На другой же день после этого события в Шелай пришла новая партия в сорок человек. Приведший ее конвой, отдохнув сутки, должен был взять с собою «обратников», то есть меня с Башуровым и других окончивших свои каторжные сроки арестантов. Из тюрьмы уходил вместе с нами один только Оська Непомнящий; но из вольной команды, в числе других пяти-шести человек, уходили: отравленный прошлым летом юхоревской шайкой Китаев, бывший некоторое время моим учеником татарин Равилов и некий Павел Николаев, добродушный старикашка, каждое лето живший в качестве сторожа арестантских огородов в горной светличке и там служивший предметом постоянных шуток и острот не только кобылки, но и самого Монахова.
Наступил, таким образом, последний день пребывания моего в Шелайской тюрьме; день этот пришелся в воскресенье. Новая партия принята была почти без обыска, и в тот же вечер в тюрьме началась такая отчаянная картежь, какой у нас никогда еще не было. Поговаривали, что кое-кто спустил уже казенные вещи… На другой день с раннего утра тюрьмы невозможно было узнать: в камерах, невообразимо загрязненных, стоял настоящий содом, громко распевались песни, слышалась кабацкая ругань; местами виднелись пьяные…
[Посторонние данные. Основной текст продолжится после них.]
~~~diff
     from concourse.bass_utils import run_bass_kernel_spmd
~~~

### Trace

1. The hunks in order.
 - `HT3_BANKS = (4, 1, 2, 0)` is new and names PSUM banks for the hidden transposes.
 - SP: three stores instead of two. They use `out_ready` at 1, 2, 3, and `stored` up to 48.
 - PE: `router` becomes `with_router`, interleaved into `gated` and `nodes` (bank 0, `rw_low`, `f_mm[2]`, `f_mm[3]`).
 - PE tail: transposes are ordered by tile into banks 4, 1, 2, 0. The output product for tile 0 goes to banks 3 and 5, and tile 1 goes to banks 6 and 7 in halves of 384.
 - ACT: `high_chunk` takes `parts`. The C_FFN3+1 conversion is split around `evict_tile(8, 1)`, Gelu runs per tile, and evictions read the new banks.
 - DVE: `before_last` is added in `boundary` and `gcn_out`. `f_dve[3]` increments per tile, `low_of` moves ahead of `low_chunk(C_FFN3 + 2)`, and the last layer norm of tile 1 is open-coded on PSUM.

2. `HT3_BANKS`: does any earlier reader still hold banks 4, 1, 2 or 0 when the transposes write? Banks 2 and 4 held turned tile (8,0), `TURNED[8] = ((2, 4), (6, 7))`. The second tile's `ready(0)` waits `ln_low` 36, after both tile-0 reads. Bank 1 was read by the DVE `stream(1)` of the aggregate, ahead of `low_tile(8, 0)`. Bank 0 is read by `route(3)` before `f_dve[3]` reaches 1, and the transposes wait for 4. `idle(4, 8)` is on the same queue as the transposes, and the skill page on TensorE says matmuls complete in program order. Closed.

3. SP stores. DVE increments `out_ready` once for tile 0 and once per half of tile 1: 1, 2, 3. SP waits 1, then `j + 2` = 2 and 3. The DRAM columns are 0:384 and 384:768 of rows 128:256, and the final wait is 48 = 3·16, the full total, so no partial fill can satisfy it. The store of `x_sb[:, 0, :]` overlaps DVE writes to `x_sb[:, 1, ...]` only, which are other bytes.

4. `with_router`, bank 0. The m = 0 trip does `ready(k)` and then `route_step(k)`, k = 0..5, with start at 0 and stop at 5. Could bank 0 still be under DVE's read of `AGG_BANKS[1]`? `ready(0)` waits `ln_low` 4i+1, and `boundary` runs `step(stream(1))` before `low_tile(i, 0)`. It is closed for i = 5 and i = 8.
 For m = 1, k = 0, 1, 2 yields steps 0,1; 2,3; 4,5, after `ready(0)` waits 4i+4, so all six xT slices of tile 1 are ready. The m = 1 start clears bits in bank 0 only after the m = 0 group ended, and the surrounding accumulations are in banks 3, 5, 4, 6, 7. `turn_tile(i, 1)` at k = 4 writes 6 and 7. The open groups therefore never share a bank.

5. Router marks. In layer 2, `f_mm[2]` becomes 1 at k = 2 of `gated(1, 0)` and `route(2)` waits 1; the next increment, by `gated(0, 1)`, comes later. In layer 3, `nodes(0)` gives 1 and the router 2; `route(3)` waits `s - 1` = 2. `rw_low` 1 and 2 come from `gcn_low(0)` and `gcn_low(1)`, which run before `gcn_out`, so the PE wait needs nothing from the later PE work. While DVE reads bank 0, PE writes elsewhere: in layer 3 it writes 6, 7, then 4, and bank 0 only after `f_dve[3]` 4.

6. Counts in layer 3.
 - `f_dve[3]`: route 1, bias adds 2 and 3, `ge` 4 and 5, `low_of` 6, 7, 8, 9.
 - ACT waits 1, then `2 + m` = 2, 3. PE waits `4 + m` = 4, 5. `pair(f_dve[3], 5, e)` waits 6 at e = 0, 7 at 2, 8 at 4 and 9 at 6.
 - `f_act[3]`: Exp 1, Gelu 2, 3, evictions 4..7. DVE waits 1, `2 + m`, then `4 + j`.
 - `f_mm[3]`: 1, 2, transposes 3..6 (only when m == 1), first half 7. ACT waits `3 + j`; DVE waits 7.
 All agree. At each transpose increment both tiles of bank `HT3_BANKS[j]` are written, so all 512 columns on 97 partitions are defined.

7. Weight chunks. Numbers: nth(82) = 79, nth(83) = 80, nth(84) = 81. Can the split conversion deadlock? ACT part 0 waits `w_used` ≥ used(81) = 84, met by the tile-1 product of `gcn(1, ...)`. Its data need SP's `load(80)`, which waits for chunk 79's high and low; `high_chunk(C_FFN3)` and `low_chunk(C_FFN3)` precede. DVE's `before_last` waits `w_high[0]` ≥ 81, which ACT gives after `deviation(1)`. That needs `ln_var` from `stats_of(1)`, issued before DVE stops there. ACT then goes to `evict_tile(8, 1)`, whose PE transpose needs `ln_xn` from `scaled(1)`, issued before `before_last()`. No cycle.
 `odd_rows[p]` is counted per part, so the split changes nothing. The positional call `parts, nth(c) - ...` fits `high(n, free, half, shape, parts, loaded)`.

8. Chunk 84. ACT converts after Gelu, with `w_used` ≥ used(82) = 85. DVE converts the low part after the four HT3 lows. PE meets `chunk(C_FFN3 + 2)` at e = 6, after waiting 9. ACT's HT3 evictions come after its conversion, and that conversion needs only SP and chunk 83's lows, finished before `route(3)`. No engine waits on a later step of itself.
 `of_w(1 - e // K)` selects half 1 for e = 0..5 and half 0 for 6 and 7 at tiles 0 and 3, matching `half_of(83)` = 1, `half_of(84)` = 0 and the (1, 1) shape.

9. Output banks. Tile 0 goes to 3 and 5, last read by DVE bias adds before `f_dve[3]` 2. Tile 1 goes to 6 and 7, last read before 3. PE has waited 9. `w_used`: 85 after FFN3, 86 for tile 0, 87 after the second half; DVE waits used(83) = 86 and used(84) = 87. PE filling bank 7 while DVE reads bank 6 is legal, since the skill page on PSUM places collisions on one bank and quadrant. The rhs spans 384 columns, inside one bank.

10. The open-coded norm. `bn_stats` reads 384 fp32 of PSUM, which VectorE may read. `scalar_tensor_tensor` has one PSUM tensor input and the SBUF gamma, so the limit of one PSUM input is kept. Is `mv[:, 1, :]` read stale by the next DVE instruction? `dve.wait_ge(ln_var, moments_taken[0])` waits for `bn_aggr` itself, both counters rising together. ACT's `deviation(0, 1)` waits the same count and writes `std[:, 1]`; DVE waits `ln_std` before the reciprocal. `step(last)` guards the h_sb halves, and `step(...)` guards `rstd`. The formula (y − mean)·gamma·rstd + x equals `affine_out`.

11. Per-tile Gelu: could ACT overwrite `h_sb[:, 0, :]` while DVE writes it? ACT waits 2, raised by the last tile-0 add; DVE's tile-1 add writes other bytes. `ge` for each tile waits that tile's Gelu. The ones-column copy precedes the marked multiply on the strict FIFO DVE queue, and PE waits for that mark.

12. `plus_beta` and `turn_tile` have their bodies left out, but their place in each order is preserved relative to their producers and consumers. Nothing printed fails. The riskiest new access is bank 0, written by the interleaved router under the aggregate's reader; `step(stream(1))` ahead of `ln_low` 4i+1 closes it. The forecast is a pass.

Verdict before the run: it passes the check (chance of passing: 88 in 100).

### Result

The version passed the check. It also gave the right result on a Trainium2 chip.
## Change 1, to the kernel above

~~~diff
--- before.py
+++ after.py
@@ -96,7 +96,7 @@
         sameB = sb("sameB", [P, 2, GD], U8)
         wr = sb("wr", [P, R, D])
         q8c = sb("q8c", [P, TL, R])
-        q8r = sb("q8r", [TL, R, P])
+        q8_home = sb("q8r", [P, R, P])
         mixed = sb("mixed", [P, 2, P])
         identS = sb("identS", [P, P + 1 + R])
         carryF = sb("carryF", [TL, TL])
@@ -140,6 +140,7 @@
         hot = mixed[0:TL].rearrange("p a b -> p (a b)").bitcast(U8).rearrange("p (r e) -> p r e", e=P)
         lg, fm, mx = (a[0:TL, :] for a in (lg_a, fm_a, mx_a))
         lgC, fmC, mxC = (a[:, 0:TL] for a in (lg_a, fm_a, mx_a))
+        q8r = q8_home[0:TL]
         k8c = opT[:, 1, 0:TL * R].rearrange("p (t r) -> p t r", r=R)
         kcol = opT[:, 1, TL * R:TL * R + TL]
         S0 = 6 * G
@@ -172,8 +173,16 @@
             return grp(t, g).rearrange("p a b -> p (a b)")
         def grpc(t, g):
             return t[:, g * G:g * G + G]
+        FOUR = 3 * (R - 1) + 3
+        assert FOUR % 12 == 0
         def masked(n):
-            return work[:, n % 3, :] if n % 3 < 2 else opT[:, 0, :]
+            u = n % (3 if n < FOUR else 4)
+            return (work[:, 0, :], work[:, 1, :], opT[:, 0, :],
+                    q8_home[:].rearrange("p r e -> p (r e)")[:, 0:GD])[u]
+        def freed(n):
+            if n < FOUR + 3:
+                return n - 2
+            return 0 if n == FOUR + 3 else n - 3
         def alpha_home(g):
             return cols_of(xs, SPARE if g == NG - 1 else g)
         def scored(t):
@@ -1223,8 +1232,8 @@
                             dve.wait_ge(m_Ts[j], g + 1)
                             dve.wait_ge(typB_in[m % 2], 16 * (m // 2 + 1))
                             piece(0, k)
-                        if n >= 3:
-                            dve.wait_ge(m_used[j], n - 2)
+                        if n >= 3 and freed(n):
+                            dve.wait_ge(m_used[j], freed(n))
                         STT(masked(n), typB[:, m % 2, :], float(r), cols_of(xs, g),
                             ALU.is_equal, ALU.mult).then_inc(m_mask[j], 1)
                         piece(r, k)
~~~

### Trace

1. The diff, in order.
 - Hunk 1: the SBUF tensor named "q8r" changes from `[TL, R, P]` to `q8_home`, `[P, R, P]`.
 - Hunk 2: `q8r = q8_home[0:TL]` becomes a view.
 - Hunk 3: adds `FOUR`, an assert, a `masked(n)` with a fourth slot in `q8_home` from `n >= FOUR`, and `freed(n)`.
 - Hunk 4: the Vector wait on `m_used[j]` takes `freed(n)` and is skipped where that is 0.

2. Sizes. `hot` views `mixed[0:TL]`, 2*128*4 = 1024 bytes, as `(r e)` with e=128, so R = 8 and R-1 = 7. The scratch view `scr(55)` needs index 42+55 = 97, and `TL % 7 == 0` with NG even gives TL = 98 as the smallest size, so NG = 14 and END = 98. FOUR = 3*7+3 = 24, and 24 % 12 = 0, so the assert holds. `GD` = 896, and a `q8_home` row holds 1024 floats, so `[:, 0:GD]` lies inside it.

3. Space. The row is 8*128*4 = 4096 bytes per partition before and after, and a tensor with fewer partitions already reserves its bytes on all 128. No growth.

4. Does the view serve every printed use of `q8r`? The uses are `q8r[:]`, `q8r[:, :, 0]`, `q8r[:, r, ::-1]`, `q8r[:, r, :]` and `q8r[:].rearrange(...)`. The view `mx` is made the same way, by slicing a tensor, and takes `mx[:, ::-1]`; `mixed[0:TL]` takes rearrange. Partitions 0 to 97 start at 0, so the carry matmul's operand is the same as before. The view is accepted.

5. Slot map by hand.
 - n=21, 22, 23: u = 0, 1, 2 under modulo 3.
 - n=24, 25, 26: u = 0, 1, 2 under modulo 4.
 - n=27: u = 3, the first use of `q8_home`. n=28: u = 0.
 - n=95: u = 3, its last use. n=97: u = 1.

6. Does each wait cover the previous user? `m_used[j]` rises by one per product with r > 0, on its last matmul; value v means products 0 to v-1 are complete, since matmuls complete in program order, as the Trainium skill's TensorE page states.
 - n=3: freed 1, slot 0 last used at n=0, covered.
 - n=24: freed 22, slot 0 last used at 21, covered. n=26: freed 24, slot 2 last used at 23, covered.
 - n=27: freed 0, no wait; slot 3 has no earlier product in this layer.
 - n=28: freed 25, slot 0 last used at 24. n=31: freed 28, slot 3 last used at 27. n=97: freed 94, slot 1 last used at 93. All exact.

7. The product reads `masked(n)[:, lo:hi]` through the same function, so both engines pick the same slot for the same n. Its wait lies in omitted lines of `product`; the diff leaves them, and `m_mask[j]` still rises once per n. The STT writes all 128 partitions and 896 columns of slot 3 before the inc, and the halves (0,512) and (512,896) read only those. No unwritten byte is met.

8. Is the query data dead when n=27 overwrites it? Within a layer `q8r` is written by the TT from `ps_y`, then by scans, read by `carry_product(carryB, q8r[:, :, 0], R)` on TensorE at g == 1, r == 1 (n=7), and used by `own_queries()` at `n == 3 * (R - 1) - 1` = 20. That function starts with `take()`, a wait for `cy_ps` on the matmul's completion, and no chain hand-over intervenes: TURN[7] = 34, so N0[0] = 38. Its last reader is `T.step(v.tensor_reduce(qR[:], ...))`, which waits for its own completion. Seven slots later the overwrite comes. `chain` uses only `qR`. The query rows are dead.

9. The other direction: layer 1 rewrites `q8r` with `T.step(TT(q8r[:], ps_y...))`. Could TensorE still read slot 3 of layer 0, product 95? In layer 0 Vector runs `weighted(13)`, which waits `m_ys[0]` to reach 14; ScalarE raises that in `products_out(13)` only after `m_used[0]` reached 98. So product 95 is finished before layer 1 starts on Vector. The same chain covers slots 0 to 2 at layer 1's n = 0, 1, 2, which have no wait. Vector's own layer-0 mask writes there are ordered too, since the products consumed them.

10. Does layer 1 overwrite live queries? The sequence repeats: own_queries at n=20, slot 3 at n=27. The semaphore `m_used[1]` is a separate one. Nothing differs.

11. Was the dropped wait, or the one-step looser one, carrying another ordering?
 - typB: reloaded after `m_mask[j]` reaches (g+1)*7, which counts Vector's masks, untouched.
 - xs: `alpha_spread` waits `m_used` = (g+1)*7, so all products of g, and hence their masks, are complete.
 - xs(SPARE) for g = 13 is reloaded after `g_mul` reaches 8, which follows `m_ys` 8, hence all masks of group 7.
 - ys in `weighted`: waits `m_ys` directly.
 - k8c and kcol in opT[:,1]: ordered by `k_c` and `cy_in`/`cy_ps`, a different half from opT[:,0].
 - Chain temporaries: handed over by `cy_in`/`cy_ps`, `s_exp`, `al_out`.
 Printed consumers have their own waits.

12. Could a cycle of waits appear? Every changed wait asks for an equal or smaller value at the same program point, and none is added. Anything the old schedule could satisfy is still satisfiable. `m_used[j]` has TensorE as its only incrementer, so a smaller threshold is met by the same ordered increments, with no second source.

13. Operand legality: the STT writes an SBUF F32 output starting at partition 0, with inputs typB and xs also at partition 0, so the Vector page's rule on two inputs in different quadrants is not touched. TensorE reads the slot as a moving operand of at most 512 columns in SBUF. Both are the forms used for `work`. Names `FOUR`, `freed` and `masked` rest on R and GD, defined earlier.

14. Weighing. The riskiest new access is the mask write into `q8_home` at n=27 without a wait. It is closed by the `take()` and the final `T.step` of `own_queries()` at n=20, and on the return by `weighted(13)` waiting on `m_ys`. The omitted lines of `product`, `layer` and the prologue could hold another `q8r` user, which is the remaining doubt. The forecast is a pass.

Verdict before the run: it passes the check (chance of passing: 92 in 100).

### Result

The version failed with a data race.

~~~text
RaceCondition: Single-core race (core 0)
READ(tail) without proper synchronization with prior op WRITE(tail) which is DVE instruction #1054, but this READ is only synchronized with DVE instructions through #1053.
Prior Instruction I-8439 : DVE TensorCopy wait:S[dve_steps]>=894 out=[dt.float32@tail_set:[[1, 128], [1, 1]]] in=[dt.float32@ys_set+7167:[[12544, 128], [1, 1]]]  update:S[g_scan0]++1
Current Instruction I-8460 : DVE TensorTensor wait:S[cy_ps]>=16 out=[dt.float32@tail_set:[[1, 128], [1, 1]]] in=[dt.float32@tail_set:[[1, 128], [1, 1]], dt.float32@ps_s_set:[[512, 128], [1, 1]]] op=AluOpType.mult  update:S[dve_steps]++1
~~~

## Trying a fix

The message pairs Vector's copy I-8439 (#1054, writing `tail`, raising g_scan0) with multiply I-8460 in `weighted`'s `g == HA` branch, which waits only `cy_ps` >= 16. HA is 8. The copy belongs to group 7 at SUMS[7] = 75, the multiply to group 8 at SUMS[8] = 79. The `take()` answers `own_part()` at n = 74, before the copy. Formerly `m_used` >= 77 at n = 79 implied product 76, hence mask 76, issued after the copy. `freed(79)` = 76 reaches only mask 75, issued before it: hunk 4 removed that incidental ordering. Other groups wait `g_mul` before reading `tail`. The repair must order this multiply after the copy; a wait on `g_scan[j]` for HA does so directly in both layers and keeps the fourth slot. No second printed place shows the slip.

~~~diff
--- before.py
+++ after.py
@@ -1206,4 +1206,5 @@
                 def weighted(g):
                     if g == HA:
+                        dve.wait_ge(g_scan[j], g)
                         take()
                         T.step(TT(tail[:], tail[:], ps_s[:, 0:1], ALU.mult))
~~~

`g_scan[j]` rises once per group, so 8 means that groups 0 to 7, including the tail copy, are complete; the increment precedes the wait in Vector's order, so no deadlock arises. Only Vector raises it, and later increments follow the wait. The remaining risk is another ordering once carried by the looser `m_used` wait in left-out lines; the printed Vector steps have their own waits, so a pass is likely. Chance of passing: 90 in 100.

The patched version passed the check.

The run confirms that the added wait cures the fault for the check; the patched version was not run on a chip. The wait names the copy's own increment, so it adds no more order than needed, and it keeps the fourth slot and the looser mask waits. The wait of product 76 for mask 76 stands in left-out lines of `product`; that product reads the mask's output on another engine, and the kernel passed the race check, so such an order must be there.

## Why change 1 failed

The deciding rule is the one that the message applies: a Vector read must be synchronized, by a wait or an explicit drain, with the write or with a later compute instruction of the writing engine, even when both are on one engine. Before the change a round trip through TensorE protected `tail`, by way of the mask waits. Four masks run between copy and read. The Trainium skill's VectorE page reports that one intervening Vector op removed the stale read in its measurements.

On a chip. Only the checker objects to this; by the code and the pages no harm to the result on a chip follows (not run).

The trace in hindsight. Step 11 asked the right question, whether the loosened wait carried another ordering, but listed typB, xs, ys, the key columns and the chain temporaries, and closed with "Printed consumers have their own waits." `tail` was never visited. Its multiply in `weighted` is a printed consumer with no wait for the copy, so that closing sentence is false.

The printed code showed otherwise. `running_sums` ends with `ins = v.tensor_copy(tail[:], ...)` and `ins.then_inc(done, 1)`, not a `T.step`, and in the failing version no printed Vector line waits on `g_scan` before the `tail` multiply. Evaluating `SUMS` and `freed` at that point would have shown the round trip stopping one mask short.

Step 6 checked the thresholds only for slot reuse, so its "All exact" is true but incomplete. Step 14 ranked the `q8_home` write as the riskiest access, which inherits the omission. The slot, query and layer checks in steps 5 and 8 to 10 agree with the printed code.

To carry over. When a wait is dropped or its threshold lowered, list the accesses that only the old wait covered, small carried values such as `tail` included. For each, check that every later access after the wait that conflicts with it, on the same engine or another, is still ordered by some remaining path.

— Вот и кончилась «образцовая» Шелайская тюрьма, — с улыбкой подошел ко мне в коридоре Штейнгарт, — теперь царство шпаны начинается… Пойдемте-ка отсюда на двор, тут дышать просто невмоготу. А не странно ли, Иван Николаевич, что переворот этот как раз перед вашим уходом случился? Однако что это значит — вы как будто не особенно радуетесь свободе?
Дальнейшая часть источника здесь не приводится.